(Dataset items)
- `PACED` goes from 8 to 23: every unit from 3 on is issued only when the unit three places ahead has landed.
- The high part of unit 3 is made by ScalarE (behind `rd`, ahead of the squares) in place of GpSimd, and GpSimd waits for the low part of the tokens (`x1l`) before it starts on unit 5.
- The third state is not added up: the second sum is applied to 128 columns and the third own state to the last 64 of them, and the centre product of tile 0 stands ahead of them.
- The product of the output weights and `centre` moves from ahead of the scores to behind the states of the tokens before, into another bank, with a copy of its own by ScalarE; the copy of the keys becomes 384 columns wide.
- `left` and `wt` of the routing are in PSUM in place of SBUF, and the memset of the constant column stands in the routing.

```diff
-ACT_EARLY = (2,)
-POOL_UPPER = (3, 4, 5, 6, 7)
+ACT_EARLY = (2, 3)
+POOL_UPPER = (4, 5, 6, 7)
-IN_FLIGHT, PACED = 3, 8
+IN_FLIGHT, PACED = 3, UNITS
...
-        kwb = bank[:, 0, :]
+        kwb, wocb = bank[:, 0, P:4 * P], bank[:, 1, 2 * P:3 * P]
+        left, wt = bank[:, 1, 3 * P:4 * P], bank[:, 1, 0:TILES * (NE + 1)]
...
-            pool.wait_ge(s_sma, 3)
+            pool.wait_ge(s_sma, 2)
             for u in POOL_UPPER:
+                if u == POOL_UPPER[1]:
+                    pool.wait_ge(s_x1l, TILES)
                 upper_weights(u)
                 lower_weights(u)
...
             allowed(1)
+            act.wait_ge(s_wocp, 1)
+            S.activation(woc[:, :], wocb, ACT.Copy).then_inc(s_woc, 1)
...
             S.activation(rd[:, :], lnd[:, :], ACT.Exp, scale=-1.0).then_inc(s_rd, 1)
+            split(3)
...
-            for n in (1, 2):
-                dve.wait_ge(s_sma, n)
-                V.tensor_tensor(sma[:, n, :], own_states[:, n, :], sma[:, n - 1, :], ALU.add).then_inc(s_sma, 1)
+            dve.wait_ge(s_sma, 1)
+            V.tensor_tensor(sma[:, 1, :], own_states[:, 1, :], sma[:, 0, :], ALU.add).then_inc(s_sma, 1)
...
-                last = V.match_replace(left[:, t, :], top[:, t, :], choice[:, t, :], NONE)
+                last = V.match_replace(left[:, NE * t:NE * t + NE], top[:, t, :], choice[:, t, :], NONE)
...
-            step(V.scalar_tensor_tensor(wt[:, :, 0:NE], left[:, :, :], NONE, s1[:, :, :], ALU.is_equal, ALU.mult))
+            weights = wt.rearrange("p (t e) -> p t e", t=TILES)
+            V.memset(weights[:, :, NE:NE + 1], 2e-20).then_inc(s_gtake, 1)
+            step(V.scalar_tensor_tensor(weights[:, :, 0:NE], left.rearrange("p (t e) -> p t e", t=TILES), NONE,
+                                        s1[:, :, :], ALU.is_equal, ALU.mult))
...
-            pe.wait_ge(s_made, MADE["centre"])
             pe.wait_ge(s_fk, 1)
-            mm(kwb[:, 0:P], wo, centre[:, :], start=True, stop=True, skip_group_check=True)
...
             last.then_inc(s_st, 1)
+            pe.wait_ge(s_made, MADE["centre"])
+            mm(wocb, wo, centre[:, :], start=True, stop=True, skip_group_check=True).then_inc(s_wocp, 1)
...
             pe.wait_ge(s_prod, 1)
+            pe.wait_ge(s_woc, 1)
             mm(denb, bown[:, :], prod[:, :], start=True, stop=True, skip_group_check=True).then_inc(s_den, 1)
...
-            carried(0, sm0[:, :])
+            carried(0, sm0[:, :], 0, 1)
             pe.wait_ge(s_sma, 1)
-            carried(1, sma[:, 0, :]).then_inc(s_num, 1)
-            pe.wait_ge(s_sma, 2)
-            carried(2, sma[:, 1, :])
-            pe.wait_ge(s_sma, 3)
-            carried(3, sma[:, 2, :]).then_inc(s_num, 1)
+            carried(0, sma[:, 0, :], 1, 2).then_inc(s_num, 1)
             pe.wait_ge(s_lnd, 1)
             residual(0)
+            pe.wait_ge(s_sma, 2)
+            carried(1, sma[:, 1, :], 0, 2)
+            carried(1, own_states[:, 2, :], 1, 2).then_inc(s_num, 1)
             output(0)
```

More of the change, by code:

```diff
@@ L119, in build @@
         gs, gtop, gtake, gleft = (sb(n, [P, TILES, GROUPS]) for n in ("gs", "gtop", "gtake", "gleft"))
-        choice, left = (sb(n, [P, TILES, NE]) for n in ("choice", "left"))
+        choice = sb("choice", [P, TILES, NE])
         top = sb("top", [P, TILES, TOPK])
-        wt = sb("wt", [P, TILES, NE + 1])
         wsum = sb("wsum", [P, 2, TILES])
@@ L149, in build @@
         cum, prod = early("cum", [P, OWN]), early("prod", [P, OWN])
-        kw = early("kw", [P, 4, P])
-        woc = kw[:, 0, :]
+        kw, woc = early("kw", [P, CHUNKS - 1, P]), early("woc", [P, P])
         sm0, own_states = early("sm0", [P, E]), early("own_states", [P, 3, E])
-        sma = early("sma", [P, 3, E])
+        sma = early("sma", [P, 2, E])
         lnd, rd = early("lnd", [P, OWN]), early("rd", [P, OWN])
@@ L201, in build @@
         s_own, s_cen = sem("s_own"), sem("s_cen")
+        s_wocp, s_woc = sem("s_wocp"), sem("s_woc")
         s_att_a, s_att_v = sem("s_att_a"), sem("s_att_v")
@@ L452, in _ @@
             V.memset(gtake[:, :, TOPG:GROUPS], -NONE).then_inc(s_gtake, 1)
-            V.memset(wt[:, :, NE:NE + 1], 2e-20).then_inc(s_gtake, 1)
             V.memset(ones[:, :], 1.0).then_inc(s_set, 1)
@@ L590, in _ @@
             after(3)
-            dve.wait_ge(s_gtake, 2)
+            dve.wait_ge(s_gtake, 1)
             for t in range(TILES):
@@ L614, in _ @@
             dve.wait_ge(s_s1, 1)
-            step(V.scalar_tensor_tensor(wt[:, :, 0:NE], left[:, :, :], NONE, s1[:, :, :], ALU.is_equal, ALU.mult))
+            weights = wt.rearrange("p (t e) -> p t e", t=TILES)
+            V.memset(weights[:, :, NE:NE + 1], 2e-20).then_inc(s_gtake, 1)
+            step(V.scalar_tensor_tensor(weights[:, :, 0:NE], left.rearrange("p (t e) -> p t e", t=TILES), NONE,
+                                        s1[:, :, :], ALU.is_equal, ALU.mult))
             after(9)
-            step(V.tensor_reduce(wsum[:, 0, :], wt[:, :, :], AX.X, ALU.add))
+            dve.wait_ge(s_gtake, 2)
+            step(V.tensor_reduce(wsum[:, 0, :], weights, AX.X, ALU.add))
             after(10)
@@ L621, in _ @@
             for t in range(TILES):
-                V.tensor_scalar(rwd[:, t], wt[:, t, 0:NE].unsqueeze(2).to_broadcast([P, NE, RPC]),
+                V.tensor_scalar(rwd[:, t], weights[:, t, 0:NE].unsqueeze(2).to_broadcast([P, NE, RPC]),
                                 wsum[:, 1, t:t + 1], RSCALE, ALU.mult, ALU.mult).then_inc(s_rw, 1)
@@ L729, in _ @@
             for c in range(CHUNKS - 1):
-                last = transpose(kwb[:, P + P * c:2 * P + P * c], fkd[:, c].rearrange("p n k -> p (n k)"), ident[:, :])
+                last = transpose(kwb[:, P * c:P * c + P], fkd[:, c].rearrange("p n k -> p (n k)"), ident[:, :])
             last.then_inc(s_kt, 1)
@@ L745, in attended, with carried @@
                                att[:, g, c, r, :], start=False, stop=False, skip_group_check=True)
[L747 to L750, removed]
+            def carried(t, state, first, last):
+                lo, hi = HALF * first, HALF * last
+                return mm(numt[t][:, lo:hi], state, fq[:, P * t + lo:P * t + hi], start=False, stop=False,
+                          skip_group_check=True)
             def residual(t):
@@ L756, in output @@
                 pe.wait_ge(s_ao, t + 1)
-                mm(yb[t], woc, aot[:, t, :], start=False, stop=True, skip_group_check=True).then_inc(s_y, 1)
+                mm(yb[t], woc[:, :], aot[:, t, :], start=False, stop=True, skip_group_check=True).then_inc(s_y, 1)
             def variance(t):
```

= Problem description =
Your response should be each line that includes the word "transpose", copied from the records.

= Solution =
-                last = transpose(kwb[:, P + P * c:2 * P + P * c], fkd[:, c].rearrange("p n k -> p (n k)"), ident[:, :])
+                last = transpose(kwb[:, P * c:P * c + P], fkd[:, c].rearrange("p n k -> p (n k)"), ident[:, :])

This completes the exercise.